Segment Start: Extracted material

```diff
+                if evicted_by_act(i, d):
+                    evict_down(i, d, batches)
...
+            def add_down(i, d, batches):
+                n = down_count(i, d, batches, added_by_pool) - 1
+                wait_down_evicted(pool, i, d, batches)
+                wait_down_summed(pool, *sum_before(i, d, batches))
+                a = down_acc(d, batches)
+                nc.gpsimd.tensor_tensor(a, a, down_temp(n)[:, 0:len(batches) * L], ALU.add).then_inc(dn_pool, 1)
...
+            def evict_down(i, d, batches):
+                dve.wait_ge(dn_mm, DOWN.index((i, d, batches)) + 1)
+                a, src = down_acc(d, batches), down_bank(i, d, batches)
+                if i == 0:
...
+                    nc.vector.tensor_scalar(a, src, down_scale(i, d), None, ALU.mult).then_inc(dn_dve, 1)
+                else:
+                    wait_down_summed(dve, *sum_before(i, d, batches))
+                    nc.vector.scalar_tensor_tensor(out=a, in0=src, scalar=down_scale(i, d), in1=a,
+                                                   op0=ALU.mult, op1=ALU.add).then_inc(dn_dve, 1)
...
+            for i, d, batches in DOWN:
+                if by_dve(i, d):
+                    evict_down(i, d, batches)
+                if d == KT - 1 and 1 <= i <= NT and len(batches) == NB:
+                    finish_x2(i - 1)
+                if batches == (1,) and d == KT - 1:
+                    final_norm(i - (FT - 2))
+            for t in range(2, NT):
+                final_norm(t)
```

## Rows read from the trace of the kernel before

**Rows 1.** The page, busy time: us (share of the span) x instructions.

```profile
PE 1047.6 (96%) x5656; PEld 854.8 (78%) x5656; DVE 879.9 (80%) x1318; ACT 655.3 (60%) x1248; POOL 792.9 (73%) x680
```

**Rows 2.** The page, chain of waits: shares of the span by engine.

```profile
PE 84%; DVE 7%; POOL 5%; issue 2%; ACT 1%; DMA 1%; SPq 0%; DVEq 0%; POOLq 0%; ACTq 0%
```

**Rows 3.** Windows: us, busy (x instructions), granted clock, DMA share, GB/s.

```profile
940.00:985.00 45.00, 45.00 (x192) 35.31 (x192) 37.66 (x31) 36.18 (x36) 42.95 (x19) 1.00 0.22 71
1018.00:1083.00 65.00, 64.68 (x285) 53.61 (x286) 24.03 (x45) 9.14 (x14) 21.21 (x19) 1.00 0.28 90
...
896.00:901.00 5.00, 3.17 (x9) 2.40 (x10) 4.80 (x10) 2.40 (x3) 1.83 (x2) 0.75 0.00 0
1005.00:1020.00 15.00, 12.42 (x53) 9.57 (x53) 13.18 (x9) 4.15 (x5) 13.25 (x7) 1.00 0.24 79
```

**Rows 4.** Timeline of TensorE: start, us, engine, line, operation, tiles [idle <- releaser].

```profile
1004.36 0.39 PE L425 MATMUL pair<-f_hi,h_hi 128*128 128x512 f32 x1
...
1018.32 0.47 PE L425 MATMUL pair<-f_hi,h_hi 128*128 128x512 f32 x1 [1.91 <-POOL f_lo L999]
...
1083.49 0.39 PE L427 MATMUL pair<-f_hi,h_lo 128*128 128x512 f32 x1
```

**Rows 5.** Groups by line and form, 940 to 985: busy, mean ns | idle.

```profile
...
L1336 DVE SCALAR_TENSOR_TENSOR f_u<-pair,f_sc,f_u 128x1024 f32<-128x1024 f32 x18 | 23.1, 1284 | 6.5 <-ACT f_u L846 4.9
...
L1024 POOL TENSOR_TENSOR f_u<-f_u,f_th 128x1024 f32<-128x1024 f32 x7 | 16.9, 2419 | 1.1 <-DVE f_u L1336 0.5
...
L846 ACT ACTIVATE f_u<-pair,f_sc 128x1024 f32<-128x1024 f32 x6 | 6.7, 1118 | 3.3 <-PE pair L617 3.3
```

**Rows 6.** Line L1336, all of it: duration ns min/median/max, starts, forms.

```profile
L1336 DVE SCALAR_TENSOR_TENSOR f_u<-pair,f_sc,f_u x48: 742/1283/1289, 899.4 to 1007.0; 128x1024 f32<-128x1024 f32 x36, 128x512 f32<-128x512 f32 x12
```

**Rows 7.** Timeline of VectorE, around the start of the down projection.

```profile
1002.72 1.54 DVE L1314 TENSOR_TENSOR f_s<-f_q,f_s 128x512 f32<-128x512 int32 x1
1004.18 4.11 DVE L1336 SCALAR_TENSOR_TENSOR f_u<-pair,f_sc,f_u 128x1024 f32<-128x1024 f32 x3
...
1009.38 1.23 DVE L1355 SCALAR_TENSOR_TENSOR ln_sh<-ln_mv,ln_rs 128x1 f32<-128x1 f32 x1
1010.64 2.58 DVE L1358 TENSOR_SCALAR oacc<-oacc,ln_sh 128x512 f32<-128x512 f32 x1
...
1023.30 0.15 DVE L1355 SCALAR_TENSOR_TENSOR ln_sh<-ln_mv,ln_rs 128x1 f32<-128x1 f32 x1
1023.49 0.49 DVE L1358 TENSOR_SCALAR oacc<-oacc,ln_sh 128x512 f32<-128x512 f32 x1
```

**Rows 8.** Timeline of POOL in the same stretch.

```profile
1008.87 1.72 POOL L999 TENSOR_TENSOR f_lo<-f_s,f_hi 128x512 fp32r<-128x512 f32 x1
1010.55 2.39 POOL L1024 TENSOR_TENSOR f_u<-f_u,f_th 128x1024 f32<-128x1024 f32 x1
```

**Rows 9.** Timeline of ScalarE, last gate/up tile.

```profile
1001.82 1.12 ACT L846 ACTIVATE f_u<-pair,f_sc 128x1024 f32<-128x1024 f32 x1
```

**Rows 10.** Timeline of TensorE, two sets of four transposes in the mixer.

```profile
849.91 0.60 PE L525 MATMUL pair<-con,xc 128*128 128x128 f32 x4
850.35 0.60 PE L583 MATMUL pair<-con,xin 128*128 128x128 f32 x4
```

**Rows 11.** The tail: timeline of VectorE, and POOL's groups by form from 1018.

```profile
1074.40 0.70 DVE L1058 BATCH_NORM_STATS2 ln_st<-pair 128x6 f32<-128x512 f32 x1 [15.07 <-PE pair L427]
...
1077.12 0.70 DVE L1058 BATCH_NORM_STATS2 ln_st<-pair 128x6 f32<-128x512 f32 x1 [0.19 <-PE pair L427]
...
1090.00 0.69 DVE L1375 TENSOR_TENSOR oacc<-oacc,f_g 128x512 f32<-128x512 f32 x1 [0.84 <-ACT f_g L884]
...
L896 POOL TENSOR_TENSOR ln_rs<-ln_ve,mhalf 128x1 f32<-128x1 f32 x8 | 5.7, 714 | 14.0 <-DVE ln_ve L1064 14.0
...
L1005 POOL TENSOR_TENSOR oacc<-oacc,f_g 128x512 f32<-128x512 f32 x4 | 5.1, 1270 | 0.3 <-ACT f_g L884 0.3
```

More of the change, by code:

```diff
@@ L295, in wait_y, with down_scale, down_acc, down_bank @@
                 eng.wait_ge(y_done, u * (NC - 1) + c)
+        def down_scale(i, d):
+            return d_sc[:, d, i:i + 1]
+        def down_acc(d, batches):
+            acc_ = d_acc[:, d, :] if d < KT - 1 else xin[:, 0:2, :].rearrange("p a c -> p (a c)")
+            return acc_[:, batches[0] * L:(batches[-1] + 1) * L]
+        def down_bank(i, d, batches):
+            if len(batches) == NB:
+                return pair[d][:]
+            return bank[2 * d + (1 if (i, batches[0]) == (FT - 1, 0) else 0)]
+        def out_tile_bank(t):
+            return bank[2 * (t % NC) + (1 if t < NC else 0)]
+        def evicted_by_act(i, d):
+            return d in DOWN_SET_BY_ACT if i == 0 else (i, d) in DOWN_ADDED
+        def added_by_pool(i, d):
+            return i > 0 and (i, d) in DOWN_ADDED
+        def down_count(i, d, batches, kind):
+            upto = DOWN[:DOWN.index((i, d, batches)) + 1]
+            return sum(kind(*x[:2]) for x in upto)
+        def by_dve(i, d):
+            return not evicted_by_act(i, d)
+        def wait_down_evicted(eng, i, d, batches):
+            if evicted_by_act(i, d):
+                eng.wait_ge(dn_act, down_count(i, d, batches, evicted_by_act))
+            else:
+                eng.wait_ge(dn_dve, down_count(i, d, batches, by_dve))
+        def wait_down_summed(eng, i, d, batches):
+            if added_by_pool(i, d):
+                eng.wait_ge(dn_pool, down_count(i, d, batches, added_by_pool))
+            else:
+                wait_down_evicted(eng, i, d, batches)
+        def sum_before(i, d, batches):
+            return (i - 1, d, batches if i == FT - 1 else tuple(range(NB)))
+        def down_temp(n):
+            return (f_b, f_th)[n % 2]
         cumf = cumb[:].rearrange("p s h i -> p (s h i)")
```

Segment End: Extracted material

§ Requirement:
Filter the records down to the lines that contain the string "rearrange", and copy those lines.

§ Exercise solution:
+            acc_ = d_acc[:, d, :] if d < KT - 1 else xin[:, 0:2, :].rearrange("p a c -> p (a c)")
         cumf = cumb[:].rearrange("p s h i -> p (s h i)")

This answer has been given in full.